Paylaş
Alengirsiz.
Kolay.
Su damlası gibi.
Yormayan, kasmayan, germeyen. Kendi aramızda geyik yaptığımız.
Güldüğümüz, birbirimizle dalga geçtiğimiz, çok sarıldığımız, çekirdek aile olmanın keyfine vardığımız tatiller...
*
İlle de Alaska’ya gitmek gerekmiyor ya da Peru’ya -tamam oralara gitmek de güzel ama- birkaç günlük kaçamak için, burnunun dibinde ‘komşu’ var.
Evet, Türk turizmcileri, ‘Komşu’nun adalarına gösterdiğimiz ilgiye sinir oluyor.

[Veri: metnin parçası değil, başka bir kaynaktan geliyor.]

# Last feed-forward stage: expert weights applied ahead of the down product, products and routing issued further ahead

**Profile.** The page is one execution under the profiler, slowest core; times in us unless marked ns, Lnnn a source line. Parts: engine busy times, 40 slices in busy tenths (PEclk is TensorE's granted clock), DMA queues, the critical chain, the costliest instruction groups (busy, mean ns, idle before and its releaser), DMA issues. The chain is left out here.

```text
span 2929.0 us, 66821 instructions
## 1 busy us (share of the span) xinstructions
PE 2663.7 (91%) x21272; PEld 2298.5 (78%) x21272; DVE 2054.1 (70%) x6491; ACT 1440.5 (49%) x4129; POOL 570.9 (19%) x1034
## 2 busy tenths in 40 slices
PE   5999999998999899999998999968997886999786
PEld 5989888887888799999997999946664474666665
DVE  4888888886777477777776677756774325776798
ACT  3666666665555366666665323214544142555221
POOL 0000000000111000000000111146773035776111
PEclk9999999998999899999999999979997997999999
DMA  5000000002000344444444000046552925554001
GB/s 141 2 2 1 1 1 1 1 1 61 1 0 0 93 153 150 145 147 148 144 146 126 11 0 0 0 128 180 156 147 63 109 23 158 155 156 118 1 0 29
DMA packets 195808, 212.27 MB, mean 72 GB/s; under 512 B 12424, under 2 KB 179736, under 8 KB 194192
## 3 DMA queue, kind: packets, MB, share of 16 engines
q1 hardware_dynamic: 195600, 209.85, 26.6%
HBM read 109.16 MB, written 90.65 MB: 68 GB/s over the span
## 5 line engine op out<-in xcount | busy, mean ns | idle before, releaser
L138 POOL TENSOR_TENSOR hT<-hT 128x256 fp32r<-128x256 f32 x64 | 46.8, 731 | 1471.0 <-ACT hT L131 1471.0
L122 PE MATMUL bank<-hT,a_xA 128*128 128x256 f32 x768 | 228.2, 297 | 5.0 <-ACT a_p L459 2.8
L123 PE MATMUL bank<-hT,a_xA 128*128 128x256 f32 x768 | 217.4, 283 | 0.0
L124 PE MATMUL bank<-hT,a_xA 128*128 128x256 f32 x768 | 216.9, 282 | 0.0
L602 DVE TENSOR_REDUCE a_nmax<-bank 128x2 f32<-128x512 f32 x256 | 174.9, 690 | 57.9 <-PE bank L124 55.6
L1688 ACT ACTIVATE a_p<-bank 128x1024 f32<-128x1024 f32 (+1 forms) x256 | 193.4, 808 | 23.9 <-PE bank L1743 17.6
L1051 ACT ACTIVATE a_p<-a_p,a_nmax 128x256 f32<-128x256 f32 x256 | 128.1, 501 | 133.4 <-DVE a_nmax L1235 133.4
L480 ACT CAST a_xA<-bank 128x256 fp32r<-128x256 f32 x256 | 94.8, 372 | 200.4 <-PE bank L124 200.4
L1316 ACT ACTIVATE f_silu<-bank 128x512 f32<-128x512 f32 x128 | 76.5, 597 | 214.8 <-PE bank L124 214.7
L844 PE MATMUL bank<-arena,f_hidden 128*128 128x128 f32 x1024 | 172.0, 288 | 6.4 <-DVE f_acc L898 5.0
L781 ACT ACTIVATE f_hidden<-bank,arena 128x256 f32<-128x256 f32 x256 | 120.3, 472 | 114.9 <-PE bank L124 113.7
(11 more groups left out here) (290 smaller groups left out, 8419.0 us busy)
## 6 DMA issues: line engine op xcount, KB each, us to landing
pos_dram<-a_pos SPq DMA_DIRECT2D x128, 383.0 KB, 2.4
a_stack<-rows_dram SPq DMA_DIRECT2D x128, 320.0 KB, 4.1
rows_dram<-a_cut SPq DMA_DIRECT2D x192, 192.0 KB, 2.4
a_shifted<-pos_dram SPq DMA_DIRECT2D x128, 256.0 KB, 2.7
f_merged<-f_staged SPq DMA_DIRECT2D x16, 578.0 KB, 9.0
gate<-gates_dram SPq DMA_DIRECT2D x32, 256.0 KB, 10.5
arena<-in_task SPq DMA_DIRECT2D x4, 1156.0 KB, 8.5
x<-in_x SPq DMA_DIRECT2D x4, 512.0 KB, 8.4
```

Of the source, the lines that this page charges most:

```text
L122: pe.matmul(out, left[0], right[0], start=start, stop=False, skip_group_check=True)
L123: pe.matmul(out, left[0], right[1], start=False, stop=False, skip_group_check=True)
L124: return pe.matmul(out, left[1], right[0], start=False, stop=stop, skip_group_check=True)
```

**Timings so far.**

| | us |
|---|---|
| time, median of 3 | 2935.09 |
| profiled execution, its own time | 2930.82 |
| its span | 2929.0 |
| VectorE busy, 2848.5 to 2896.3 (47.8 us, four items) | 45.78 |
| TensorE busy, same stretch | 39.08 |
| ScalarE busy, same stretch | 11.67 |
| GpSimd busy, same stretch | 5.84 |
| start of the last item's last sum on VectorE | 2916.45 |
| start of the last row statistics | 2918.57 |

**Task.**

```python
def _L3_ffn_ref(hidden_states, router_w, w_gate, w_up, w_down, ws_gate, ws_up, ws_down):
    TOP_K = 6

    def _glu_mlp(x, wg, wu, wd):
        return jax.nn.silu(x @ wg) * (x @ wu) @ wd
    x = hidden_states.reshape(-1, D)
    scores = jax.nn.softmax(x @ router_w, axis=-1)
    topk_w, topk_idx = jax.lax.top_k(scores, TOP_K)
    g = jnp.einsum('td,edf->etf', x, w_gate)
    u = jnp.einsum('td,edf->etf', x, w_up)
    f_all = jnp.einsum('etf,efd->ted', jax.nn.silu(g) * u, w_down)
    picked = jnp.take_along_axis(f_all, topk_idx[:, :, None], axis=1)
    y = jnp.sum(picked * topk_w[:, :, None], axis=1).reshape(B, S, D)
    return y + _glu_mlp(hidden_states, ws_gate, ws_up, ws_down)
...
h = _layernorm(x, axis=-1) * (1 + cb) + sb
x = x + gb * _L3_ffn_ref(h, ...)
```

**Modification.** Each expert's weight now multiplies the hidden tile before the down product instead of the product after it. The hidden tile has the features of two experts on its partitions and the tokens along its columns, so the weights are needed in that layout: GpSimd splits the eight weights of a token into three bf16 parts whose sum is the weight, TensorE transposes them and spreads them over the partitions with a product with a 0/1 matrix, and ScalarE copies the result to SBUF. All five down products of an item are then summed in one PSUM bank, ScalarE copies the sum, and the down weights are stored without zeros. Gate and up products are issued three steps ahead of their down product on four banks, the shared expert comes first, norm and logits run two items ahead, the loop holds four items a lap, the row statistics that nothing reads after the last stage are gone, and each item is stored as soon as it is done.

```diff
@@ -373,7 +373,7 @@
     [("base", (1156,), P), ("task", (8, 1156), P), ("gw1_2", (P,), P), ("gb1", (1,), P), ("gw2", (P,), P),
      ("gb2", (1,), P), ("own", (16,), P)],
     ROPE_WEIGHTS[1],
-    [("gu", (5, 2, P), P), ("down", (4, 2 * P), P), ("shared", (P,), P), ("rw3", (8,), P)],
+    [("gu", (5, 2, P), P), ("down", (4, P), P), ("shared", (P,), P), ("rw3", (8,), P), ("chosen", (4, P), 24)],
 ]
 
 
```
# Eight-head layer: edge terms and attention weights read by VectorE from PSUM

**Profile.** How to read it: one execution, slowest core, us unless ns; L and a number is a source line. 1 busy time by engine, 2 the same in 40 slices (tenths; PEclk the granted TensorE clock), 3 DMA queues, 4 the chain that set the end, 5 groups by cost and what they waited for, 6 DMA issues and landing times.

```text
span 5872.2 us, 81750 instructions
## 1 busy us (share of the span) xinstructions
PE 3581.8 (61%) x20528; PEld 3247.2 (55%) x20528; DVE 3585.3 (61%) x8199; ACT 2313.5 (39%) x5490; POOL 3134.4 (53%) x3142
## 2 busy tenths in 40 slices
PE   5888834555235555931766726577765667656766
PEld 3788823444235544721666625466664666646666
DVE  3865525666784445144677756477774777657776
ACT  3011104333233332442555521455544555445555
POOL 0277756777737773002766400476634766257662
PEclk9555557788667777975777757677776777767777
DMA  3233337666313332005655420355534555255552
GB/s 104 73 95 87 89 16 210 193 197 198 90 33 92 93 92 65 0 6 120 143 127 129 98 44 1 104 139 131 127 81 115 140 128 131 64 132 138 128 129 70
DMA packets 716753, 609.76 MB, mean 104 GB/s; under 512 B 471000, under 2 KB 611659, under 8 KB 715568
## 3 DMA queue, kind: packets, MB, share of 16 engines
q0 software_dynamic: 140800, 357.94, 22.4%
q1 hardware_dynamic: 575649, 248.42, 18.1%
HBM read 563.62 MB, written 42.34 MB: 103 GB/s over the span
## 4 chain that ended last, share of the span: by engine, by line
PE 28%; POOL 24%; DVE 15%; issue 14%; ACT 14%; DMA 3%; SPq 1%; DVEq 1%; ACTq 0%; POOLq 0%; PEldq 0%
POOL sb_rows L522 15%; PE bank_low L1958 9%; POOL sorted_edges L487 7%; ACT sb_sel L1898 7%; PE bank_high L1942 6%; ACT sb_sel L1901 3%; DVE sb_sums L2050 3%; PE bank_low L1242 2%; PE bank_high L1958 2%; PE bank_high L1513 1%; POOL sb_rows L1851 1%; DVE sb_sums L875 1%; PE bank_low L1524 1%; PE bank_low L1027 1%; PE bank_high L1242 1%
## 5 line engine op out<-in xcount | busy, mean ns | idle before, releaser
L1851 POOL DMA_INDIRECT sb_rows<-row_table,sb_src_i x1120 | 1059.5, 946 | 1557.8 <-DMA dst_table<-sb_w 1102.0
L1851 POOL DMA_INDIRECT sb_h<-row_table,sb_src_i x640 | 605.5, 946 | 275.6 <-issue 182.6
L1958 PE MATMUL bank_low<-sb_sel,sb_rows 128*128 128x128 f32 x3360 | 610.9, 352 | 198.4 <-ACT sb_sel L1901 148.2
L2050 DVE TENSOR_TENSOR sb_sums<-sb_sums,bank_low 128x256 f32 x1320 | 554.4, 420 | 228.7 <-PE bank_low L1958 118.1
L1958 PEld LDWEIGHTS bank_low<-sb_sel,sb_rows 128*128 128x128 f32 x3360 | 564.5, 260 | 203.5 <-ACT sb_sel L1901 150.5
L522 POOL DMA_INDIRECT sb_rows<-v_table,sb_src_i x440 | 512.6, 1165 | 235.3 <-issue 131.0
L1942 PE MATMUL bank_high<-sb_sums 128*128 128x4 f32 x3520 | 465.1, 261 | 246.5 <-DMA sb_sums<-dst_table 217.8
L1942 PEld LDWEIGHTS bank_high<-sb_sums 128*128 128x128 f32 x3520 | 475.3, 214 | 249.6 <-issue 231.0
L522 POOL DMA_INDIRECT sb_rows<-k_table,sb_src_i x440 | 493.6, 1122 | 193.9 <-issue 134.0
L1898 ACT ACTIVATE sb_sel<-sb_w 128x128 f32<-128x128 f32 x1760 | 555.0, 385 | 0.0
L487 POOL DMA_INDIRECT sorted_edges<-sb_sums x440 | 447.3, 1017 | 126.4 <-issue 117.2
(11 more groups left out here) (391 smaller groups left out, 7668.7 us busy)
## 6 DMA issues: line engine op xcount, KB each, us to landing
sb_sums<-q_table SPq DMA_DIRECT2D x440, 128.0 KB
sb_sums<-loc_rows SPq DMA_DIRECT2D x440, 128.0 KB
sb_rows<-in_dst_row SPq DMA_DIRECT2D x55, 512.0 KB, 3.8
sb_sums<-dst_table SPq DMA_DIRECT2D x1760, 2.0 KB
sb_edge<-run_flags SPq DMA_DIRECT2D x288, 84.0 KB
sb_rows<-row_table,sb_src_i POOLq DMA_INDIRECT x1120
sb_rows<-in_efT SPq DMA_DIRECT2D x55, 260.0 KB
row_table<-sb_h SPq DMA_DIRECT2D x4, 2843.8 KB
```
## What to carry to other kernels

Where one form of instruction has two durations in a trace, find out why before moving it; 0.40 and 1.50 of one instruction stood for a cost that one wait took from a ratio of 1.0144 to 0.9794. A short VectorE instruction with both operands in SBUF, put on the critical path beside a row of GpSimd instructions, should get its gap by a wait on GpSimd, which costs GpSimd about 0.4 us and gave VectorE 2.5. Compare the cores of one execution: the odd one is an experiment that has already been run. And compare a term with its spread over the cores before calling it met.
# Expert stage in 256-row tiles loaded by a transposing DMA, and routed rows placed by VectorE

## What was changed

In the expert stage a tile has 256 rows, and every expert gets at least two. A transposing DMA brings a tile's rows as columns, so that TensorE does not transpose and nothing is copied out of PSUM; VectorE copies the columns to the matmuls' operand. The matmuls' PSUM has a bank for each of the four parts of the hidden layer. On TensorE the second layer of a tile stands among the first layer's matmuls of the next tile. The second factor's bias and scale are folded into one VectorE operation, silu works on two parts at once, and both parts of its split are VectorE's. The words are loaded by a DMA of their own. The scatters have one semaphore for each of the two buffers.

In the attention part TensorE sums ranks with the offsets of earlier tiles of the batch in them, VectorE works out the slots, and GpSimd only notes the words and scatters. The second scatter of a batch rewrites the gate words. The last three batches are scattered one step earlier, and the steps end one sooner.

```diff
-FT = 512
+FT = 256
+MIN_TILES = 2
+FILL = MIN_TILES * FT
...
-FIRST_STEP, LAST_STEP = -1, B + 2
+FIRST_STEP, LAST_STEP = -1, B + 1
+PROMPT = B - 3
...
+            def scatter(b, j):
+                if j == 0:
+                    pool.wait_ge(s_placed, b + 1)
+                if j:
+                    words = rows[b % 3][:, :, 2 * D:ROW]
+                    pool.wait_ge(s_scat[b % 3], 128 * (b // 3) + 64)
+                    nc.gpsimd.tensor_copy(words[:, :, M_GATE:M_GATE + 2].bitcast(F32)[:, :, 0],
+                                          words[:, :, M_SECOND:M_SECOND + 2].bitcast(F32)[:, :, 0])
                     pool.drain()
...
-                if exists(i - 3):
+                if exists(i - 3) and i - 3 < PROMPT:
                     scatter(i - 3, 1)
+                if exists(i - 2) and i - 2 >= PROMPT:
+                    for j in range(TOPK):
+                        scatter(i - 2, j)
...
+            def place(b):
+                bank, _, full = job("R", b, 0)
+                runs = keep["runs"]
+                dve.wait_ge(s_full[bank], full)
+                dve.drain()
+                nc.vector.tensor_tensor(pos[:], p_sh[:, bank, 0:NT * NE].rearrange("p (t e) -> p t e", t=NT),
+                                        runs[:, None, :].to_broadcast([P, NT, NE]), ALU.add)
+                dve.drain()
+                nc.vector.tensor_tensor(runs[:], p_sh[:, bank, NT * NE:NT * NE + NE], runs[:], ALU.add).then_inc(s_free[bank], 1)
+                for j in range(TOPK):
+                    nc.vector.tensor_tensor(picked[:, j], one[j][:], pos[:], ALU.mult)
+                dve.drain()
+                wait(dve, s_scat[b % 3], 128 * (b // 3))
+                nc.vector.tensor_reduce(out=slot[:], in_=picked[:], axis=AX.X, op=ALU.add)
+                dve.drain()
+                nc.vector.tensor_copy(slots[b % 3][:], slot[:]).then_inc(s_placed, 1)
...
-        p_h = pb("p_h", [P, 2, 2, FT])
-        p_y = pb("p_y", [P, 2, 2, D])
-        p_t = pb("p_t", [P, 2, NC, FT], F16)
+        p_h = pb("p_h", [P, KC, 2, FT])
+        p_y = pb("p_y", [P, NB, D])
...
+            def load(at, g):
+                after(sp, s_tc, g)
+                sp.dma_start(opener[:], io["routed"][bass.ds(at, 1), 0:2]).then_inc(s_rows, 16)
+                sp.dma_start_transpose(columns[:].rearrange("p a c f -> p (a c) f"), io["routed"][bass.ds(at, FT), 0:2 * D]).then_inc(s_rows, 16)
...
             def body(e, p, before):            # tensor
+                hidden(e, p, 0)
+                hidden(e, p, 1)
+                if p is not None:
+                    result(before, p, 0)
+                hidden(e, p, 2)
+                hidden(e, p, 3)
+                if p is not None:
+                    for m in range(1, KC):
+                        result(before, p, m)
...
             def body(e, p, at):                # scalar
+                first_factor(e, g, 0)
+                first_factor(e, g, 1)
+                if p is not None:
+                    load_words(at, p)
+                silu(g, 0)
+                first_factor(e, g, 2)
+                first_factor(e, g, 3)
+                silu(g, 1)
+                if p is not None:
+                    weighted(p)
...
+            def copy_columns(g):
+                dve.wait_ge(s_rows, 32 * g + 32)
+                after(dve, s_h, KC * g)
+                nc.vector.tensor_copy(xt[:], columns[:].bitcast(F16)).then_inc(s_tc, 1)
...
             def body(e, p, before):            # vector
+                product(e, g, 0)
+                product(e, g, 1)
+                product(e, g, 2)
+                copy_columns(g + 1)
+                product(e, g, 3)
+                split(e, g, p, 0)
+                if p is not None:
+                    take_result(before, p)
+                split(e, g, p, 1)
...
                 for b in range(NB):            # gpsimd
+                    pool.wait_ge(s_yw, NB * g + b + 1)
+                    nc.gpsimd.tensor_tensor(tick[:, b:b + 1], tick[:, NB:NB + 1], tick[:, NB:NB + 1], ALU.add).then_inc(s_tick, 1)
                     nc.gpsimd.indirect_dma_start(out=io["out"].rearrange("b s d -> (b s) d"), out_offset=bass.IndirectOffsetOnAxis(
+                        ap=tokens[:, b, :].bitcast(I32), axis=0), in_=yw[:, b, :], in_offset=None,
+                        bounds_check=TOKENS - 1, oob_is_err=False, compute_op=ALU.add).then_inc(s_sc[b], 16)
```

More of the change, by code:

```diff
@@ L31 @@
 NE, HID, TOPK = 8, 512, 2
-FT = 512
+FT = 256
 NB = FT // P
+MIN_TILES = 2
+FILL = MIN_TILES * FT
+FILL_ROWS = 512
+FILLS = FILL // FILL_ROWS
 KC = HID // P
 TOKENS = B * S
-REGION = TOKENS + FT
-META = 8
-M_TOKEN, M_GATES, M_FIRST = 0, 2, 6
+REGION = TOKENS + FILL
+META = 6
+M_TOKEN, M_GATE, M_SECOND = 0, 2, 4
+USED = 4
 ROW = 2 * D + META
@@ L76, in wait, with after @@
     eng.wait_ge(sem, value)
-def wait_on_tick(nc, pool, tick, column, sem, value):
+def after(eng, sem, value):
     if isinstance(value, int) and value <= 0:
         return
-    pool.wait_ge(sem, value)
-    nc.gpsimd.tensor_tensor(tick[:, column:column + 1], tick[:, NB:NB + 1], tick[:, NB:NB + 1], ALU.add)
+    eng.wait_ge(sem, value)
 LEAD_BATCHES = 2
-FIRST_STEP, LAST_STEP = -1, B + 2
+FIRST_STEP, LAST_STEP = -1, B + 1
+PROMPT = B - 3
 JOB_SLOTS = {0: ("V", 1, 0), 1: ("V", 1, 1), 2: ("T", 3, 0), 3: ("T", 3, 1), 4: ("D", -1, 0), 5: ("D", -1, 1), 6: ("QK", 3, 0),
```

Ama kardeşim, gerçekten daha ucuz!
Hele şimdi bir de krizdeler, kafaları karışık, onların dalgınlığından faydalanmayalım ama gidilebilir, neden olmasın?
*
Bu sefer farklı bir adaya gittik. Hydra.
Daha önce bir türlü gidememiştik. Bu sefer denk düştü. Kesinlikle tavsiye ederim.
Leonard Cohen’in adası. Cohen, 26 yaşında orada bir ev almış, 1500 dolara, millet, “Manyak mısın” demiş, ama o “Hayatta yaptığım en iyi şeylerden biriydi” demiş sonradan, Hydra’da şahane şarkılar yazmış ve büyük aşkı Marianne’le tanışmış, 10 sene dillere desten bir aşk yaşamışlar.
İnternete girdiğinizde zaten o güzel siyah-beyaz fotoğrafları görüyorsunuz.
O zamandan beri ada çok değişmemiş. Hâlâ Cohen’in adası. Minicik, düğme gibi bir ada.Eşekli ada.
Bizim Büyükada’nın küçüğü ama daha gelişmişi, sakini, sadesi ve ayıptır söylemesi sofiktikesi, restoranları ve plajları da yıkılıyor...
Araba kullanımı yasak olduğu için de zaman durmuş orada.
Gitmesi de çok kolay. Atina’ya uçuyorsun, sonra ver elini Pire Limanı, oradan Uçan Yunuslar feribotıyla, ‘vınn’ bir buçuk saat sonra adadasın.
*
THY’nin Atina uçağının saati harika, sabah uçtuk, günü kazanıyorsun, uçakta uyudu Alya.
Ama açmadı ağzını...
Biz, maaile, birbirimizin uyurken ağzı açık fotoğraflarını çekiyoruz da... Sonra da birbirimize gösterip gülüyoruz. Ama onların her zaman ağzı açılmıyor. Benim sürekli...
Alya çok utanıyor, bir iki kere dürttü beni, “Anne ağzın açılıyor!” diye, “Ne var canım” dedim “Eteğim açılmıyor ya... Uyku bu! Ağız bu! Açılır, son derece doğal!”
Bana çok savunmasız, çok insani ve çok komik geliyor. Sevgilimin çektiği bir uyuma anımızı Instagram’a koydum.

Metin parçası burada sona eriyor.